Insurgency – Rebel or Belligerent – The Grant Protocol

There is a general bias in international law towards stability.  As a result, the international community is reluctant to recognize internal rebellion or insurgents with international recognition.  As a result, the approach is generally to treat the insurgency as an internal rebellion, and therefore international law has no jurisdiction.  There is an overwhelming belief across the international community due to the breakup of several countries in the last 40 years, that it should be very difficult to achieve international recognition for an insurgent group, in the interest of self preservation and precedent.

The elements for recognition of an insurgency under international law have developed over the past 40 years in response to instability.  The recognition is conditioned on the rebels having effective control over territory, that territory should be occupied and controlled persistently, and the insurgency should be by organized forces – political and military.  It is only at that point, and after a number of States extend formal recognition, that international law begins to apply, and the rebels become belligerents.  As belligerents, they are covered by various conventions of international law.

Ulysses S. Grant, in 1870 and reinforced in 1875, developed the foundation for this analysis for determining whether an insurgency is a rebellion or belligerency.  Grant’s analysis requires that there be sufficient political and military actions so as to assume the appearance and action of a sovereign state.  If left to their own devices, at the time of analysis, the insurgents need to have the control and ability to govern the territory occupied.  Should those conditions be met, protocol would require that the insurgents be treated as belligerents, and the conflict becomes international in nature – the belligerents subject to all the rights and obligations deriving from a conflict jus in bello.

Effectively, the recognition that the conditions of the Grant Protocol exist by other sovereign states is what triggers the recognition of international law in an insurgency.  A statement from the belligerents is insufficient to grant international recognition.  Once this occurs, the belligerents receive the ability to utilize lawful means to enforce international law, may receive aid from third parties – which is otherwise prohibited under international law – and become obligated to follow the same.

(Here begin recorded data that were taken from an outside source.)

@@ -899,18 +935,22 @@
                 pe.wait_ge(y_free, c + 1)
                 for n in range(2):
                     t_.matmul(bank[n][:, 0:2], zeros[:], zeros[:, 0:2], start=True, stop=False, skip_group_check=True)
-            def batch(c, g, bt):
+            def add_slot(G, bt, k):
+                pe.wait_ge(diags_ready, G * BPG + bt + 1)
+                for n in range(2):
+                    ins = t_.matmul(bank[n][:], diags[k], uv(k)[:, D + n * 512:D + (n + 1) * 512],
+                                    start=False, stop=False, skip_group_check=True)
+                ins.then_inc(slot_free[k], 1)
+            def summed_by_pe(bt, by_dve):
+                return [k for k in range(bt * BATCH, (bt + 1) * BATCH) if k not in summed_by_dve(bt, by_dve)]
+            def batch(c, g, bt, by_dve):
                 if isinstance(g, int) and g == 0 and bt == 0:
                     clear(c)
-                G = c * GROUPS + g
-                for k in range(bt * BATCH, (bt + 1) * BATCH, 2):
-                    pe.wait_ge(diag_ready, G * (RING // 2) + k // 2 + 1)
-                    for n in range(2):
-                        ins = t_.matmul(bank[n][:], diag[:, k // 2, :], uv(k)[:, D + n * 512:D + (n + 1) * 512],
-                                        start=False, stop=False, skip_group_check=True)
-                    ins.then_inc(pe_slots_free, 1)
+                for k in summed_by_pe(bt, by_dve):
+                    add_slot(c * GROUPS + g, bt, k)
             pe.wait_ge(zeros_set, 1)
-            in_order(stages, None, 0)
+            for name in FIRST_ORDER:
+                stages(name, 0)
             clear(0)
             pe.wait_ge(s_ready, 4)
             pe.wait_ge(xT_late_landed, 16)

It must be remembered that insurgency is transient by nature, and the insurgents will likely achieve their aims and achieve permanence – whether through secession or succession – or will be defeated and revert to rebel or extinct status.The formal status of insurgents under the law has been a significant issue under international law over the last 40 years, and is likely to continue as ethnic and religious groups, such as ISIS and the Kurds in the Middle East conduct insurgency operations to facilitate independence.